Am 15.02.2017 um 07:27 schrieb Eric Biggers:
> Hi Richard,
> 
> On Tue, Feb 14, 2017 at 11:51:31AM +0100, Richard Weinberger wrote:
>> AFACT fscrypt was designed for the Android/ChromeOS use-case to encrypt a home directory.
>> For this case using keys of type logon makes perfectly sense.
>> But there are cases where other types would be useful.
>> Please consider the case where the whole filesystem is encrypted and an initramfs loads
>> the encryption master key.
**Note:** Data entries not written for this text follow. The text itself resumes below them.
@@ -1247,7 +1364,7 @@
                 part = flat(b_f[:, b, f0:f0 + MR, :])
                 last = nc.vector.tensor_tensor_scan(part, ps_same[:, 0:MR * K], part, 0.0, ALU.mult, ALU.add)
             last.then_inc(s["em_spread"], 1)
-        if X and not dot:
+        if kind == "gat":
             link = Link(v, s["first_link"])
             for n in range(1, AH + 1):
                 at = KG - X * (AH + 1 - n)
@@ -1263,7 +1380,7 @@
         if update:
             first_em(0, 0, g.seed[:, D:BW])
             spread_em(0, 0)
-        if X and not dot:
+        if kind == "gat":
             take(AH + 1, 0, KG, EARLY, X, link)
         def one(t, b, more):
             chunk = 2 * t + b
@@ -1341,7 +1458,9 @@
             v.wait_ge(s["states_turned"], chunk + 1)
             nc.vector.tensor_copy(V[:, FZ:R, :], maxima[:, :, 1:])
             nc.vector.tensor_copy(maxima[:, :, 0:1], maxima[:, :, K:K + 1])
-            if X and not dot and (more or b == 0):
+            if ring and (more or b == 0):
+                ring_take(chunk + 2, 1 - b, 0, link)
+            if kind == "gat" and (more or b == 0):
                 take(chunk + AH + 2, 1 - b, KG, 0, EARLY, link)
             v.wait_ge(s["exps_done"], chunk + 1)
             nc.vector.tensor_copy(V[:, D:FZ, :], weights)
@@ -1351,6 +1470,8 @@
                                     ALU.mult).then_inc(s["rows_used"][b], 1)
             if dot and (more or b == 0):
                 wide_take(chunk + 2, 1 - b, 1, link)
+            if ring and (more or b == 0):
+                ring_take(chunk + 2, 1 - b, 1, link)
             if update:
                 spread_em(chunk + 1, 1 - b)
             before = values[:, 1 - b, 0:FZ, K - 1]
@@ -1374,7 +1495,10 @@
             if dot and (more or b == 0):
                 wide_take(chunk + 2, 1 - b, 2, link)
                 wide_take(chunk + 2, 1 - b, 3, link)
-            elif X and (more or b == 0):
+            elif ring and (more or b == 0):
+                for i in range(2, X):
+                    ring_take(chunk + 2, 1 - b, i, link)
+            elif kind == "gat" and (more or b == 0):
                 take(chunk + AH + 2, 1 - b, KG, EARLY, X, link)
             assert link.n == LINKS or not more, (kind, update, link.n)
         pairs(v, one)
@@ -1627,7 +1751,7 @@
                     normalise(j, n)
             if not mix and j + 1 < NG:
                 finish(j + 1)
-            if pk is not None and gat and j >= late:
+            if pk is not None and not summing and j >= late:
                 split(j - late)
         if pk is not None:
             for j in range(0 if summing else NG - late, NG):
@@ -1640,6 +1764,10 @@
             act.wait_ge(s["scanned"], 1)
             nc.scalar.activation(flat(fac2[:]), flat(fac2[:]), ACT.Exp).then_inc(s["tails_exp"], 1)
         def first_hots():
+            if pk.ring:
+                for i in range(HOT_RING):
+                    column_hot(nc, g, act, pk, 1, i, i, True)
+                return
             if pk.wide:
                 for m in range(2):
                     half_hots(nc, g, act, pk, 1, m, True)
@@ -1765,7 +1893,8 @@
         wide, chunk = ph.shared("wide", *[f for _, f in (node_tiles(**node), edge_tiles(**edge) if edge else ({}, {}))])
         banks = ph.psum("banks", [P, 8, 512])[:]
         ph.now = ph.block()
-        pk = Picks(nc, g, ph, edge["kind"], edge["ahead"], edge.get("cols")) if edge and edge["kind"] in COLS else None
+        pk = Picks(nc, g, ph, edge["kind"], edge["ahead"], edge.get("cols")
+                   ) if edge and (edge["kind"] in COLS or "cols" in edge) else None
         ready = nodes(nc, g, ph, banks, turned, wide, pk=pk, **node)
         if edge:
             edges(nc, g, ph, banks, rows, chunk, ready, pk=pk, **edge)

Here a logon key is not suitable since different users might need
>> it.
>>
>> I suggest adding support for different types to fscrypt_get_crypt_info().
>> I.e. such that a filesystem can indicate in ->s_cop that a "global" key ring
>> should be used.
>>
>> What do you think?
> 
> I think you may be confusing keys and keyrings.  "logon" is a type of key, not a
> type of keyring.  The semantics of a "logon" key are that it can be created and
> updated by userspace, but cannot be read by userspace.  (See
> Documentation/security/keys.txt.)  Despite the name it does not need to be tied
> to an actual user "logging in" per se, and you can add a "logon" key to any
> keyring, either one of the special ones like a session keyring, or to a manually
> created one.

I agree.

> Also, session keyrings do not need to be tied to other concepts of a "session";
> a process can simply set one up, and it gets inherited by children.  So it would
> be possible for init to insert the key into its session keyring, and then all
> processes would inherit it, unless they explicitly replace it.

In my case root would install a key (for the whole filesystem) and later
the same key needs to be available to *all* users, *forever*.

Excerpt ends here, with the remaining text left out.